A1019
Title: Debiased regression adjustment in completely randomized experiments with moderately high-dimensional covariates
Authors: Xin Lu - Tsinghua University (China)
Fan Yang - Tsinghua University (China)
Yuhao Wang - Tsinghua University and Shanghai Qi Zhi Institute (China) [presenting]
Abstract: The completely randomized experiment is the gold standard for causal inference. When the covariate information is available, one typical way is to include them in covariate adjustments for more accurate estimation. This problem is investigated under the randomization-based framework. Under this framework, to achieve asymptotically valid inference, existing estimators usually require either (i) that the dimension of covariates p is much smaller than sample size n; or (ii) certain sparsity constraints on the linear representations of potential outcomes constructed via possibly high-dimensional covariates.

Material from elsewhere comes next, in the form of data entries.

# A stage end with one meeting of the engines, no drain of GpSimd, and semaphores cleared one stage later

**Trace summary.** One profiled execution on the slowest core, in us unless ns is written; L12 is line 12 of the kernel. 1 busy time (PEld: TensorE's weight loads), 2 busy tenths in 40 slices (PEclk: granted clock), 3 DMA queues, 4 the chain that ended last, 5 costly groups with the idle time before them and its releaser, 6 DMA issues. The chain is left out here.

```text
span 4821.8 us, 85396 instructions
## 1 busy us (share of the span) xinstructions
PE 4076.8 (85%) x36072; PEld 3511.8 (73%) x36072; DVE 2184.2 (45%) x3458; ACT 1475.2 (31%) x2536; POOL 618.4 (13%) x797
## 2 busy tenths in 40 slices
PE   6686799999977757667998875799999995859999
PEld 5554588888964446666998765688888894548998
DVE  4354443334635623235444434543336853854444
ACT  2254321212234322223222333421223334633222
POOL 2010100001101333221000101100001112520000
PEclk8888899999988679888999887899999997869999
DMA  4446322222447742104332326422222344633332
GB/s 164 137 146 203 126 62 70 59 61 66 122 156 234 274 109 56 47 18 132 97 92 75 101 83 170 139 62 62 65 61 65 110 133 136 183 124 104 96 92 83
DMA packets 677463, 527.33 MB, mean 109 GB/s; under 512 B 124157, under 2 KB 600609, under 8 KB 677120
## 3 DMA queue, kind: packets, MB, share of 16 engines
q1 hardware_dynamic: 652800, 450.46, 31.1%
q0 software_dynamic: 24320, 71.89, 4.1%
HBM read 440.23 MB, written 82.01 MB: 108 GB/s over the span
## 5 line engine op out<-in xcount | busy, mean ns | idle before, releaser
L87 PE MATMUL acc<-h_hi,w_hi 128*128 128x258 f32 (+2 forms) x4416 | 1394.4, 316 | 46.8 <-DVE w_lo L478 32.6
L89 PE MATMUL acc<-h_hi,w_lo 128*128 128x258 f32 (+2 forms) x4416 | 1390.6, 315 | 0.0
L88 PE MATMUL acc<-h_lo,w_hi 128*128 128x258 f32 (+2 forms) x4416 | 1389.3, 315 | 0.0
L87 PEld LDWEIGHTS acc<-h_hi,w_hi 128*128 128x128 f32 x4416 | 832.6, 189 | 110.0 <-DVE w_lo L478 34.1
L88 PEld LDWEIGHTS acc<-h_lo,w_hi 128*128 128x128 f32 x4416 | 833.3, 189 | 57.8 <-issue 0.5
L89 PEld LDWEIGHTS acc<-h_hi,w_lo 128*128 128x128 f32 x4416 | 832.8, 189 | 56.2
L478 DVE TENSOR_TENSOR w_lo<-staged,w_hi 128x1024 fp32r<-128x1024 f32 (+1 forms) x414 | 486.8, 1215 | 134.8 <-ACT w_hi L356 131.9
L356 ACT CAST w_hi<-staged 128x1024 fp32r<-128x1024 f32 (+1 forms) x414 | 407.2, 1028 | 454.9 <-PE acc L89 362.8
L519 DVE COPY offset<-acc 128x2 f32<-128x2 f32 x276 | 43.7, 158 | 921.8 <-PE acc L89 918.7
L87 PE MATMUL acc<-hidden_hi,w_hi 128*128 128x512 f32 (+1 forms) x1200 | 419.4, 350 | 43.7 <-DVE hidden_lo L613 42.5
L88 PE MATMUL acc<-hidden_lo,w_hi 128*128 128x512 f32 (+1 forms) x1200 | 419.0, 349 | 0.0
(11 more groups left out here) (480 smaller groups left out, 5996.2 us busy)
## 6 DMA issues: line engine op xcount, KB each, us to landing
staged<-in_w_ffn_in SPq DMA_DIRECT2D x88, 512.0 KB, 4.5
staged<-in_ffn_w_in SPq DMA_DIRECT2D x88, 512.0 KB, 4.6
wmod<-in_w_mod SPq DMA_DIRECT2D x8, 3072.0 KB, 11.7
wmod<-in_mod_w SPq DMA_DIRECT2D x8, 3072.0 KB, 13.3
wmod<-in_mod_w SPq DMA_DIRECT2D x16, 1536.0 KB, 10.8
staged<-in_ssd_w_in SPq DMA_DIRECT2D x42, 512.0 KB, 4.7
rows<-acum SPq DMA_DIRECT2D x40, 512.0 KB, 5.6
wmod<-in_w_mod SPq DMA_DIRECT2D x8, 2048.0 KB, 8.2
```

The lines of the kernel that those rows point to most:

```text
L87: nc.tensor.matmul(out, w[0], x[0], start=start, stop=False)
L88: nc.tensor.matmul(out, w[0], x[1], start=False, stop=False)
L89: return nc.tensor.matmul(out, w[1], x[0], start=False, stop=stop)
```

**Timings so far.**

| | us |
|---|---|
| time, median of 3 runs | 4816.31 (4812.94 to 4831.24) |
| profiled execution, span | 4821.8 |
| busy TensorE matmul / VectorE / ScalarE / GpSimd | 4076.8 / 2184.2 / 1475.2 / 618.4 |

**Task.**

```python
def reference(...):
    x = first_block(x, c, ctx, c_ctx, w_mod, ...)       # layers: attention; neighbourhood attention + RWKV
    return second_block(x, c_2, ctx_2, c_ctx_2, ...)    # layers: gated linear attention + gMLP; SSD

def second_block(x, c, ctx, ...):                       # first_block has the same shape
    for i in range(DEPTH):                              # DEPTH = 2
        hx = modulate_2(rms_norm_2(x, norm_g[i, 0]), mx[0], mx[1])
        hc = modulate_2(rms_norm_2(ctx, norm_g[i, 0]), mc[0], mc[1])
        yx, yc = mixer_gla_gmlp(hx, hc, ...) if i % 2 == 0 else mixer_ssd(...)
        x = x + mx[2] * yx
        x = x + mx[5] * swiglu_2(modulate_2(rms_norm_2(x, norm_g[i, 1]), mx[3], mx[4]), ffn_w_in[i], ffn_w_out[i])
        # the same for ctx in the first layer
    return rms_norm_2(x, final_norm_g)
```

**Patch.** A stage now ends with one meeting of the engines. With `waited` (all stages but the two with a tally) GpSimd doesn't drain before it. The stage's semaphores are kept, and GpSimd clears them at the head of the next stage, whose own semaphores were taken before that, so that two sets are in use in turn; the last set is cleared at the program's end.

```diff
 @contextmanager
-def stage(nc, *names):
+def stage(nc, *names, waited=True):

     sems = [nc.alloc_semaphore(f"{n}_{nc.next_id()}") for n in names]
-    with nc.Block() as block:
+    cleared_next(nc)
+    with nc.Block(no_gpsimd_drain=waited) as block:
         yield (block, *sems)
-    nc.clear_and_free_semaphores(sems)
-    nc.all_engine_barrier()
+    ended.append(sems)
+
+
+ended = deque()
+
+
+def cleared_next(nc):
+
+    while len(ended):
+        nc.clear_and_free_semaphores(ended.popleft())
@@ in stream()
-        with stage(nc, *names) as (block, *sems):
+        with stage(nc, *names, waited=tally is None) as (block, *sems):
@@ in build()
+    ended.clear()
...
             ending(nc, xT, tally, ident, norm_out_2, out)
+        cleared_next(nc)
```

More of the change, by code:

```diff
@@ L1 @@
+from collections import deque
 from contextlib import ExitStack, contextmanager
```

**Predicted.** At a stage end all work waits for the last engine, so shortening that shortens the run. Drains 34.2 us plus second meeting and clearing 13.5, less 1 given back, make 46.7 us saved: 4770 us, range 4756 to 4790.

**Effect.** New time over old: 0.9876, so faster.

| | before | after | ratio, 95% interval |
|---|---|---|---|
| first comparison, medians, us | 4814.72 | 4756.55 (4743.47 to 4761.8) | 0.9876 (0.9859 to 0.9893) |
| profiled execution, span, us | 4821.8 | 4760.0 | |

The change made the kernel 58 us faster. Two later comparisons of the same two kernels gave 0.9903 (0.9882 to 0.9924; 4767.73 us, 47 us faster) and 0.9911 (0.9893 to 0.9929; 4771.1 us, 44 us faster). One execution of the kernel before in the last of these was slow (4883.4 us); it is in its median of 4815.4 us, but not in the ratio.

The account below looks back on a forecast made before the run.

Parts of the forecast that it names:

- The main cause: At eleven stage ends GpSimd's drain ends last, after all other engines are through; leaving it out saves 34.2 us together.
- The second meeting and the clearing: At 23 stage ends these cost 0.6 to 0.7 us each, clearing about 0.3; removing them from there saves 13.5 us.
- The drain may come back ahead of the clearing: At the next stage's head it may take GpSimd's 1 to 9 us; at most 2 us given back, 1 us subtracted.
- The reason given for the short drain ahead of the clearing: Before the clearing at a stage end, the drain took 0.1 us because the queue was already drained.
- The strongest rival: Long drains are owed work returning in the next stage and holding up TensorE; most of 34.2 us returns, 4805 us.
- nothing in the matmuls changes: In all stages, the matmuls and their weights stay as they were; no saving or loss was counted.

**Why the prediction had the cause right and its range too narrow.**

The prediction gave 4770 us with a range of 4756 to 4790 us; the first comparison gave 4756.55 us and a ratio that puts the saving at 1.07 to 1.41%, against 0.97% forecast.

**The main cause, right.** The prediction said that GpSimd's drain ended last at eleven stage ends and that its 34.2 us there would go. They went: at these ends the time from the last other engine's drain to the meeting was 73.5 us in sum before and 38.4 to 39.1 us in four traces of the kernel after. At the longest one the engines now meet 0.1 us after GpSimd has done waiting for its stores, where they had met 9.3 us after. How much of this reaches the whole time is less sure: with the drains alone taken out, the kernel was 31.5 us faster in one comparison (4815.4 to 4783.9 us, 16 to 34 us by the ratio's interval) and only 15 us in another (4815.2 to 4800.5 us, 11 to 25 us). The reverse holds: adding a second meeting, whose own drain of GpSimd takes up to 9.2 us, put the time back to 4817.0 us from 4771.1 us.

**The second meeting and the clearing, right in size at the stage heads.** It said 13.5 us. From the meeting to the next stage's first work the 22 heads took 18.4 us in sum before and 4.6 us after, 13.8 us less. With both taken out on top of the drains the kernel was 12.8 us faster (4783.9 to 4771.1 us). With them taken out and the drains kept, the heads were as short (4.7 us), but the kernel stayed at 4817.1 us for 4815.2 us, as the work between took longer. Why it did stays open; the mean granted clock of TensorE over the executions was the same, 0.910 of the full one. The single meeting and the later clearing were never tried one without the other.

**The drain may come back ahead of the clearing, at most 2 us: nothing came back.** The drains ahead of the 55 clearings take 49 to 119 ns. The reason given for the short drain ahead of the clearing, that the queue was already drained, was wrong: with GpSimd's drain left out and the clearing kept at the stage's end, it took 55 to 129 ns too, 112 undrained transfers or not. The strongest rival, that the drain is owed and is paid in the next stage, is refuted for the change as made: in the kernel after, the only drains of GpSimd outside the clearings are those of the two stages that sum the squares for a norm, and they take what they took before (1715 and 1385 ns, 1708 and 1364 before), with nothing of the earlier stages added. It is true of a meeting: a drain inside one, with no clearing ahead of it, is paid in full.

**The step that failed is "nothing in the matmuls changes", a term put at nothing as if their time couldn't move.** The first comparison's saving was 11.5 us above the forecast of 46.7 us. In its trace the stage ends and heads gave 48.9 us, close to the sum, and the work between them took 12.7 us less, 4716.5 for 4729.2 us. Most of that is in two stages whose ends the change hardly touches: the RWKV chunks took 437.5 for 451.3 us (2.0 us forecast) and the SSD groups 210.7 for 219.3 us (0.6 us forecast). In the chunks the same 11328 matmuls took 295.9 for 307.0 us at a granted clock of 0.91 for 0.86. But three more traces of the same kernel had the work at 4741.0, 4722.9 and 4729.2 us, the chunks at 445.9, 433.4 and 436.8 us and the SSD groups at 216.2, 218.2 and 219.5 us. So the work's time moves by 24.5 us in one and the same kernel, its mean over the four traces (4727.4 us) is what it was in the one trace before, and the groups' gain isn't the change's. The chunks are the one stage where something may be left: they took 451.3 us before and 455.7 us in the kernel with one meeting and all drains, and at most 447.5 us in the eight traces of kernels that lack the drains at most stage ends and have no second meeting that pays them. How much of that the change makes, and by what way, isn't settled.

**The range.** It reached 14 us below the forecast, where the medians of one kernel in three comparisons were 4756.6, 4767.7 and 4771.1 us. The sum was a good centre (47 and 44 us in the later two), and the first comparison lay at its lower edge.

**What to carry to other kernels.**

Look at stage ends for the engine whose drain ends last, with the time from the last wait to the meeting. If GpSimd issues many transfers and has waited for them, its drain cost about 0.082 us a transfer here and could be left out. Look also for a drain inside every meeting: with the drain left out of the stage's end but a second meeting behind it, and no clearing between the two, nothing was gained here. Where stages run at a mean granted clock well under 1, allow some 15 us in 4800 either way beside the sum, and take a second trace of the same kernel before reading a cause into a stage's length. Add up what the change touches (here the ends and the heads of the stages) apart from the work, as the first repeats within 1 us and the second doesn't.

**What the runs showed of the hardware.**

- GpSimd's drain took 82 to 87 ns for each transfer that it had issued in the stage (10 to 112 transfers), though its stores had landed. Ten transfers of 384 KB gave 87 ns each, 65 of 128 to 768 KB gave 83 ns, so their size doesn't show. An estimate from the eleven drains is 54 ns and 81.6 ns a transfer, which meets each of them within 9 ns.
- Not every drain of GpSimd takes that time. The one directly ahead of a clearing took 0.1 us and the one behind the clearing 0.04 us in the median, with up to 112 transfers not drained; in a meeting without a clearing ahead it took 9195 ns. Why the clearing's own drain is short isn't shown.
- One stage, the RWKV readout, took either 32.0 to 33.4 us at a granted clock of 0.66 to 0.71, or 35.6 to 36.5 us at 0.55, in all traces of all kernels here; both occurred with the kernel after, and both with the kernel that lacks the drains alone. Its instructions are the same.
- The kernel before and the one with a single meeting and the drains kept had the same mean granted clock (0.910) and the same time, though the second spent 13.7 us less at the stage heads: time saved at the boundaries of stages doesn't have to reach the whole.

The moderately high-dimensional regime is considered where p is allowed to be in the same order of magnitude as n. A novel debiased estimator is developed with a corresponding inference procedure, and its asymptotic normality is established under mild assumptions. The estimator is model-free and does not require any sparsity constraint on the potential outcome's linear representations. Its asymptotic efficiency improvements are also discussed over the unadjusted treatment effect estimator under different dimensionality constraints. Numerical analysis confirms that compared to other regression adjustment-based treatment effect estimators, the debiased estimator performs well in moderately high dimensions.